There's a big crazy drunken debauchery weekend involving elaborate fancy dress, appalling quantities of alcohol, Latin and shaving foam, but we'll not go into that now.

Somehow, this sounds so much more appealing than the US version, even though I'm guessing it's pretty much the same vibe.

(Funny how big those 3-year gaps seemed then, and so nearly nonexistent now, isn't it?)


Nora Deirdre - Dec 04, 2007 6:10:50 am PST #7027 of 10002
I’m responsible for my own happiness? I can’t even be responsible for my own breakfast! (Bojack Horseman)

Fay, how did I not know you were a St. Andrew's grad? That's Tom's alma mater as well.

But I do remember you weighing in on St. Andrew's town-related things when I write about visiting Tom's mother so maybe I did know.


Fay - Dec 04, 2007 6:19:06 am PST #7028 of 10002
"Fuck Western ideologically-motivated gender identification!" Sulu gasped, and came.

Good grief, Nora, is it really? Huh. Small world!

I graduated in 1996, and much as I adored the place I didn't make it back until just over a year ago. I found it very little changed in the interim.

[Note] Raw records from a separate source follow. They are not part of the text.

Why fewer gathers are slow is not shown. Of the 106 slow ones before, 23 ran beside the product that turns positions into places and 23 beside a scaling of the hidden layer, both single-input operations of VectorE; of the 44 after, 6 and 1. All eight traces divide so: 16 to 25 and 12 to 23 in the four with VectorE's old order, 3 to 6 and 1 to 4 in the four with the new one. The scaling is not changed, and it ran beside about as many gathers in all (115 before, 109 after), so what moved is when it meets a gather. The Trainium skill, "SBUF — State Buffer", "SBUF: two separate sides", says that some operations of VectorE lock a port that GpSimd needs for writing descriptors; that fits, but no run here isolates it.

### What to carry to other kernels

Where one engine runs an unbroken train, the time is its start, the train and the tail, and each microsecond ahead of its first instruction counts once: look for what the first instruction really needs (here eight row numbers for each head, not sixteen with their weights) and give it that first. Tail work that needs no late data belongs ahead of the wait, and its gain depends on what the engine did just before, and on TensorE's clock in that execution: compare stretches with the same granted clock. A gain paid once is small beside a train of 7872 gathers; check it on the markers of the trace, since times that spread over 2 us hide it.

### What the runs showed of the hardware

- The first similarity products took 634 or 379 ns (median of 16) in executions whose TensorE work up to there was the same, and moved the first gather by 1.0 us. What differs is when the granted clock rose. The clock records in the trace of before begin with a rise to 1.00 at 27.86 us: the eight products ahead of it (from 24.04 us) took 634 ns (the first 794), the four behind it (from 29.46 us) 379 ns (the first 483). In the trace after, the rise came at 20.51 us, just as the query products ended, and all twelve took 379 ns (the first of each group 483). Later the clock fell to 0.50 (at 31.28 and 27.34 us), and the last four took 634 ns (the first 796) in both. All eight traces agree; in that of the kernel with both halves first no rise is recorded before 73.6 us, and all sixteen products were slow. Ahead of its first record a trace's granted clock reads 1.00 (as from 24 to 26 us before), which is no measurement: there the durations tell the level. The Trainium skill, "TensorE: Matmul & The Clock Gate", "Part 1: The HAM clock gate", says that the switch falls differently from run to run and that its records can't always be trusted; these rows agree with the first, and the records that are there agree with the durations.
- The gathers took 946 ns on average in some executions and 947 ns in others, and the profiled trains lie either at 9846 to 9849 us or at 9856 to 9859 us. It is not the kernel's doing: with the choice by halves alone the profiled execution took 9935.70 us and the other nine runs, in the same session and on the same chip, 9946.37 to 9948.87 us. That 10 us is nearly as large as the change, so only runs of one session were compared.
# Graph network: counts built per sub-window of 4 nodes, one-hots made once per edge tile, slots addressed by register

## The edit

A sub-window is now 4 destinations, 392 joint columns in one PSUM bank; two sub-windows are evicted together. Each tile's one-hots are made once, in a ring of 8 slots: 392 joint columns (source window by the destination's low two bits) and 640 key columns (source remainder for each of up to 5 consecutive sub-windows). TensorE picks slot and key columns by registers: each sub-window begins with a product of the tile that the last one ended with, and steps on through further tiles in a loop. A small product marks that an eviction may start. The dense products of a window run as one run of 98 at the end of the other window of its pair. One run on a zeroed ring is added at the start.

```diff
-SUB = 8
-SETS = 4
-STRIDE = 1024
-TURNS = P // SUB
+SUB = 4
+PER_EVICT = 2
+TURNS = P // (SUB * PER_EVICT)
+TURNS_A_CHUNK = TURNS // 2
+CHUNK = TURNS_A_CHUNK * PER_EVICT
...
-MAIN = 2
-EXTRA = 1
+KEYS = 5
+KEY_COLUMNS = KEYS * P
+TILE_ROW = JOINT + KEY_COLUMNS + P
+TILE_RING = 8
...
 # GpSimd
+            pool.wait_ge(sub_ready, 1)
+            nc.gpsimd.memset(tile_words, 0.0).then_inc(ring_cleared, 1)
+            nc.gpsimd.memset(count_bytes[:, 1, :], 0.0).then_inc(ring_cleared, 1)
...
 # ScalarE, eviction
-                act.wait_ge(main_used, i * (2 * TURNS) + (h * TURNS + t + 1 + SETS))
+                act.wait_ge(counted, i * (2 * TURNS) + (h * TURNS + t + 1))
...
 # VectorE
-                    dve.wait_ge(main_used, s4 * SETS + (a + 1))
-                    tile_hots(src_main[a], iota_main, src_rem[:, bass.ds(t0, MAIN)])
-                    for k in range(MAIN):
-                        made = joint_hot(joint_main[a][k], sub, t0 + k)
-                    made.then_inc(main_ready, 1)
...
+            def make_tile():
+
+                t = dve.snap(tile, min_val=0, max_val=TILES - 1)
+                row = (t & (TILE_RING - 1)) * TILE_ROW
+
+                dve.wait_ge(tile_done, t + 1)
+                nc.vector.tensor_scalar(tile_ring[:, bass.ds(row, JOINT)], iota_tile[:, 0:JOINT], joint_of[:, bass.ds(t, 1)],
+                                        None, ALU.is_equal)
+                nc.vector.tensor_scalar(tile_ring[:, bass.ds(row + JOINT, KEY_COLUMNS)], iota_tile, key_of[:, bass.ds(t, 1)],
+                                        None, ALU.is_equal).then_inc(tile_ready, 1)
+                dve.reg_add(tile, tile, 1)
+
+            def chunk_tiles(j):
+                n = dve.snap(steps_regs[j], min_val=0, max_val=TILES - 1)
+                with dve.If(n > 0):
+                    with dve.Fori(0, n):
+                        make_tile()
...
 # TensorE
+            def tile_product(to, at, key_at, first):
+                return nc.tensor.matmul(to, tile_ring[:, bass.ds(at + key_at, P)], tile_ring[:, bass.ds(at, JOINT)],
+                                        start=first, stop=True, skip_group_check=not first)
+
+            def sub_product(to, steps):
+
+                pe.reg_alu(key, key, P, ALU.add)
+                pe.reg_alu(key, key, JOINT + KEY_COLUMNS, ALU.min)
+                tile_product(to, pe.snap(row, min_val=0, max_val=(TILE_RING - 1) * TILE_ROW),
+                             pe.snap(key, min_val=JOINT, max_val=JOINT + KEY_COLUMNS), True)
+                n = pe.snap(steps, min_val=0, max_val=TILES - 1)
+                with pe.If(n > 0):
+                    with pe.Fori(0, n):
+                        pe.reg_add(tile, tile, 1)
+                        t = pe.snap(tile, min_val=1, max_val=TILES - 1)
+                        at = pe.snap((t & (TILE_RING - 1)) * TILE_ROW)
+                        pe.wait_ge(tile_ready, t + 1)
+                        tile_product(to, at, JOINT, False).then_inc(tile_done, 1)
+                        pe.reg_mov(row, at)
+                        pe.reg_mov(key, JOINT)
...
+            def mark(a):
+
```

What did Tom study? I remember being struck that one must have a very different experience of the place depending on what one was studying - the Arts people tended to spend a lot of time around St Salvators centuries' old quad, whereas the Divines (and/or the Medics? I forget) were over in St Mary's - equally ancient, I think, but smaller and quieter. And then the Scientists would be over on the other side of town in lots of big shiny new buildings, rather than wandering through cobbled streets and looking out over the ruins of the castle onto the sea.

Mind you, it was only a 15 minute walk, tops, to get anywhere in town.


Emily - Dec 04, 2007 6:23:07 am PST #7029 of 10002
"In the equation E = mc⬧, c⬧ is a pretty big honking number." - Scola

What did Tom study?

Something with whales, wasn't it?


Nora Deirdre - Dec 04, 2007 6:24:22 am PST #7030 of 10002
I’m responsible for my own happiness? I can’t even be responsible for my own breakfast! (Bojack Horseman)

Mind you, it was only a 15 minute walk, tops, to get anywhere in town.

Yeah, I love St. Andrews for this. I've only been there a few times (4?) but I feel like I *know* it already.

Tom graduated in... '93 maybe? He started out in Astronomy but switched over to Philosophy. Also semi-active in the LibDem organization on campus and in Fife.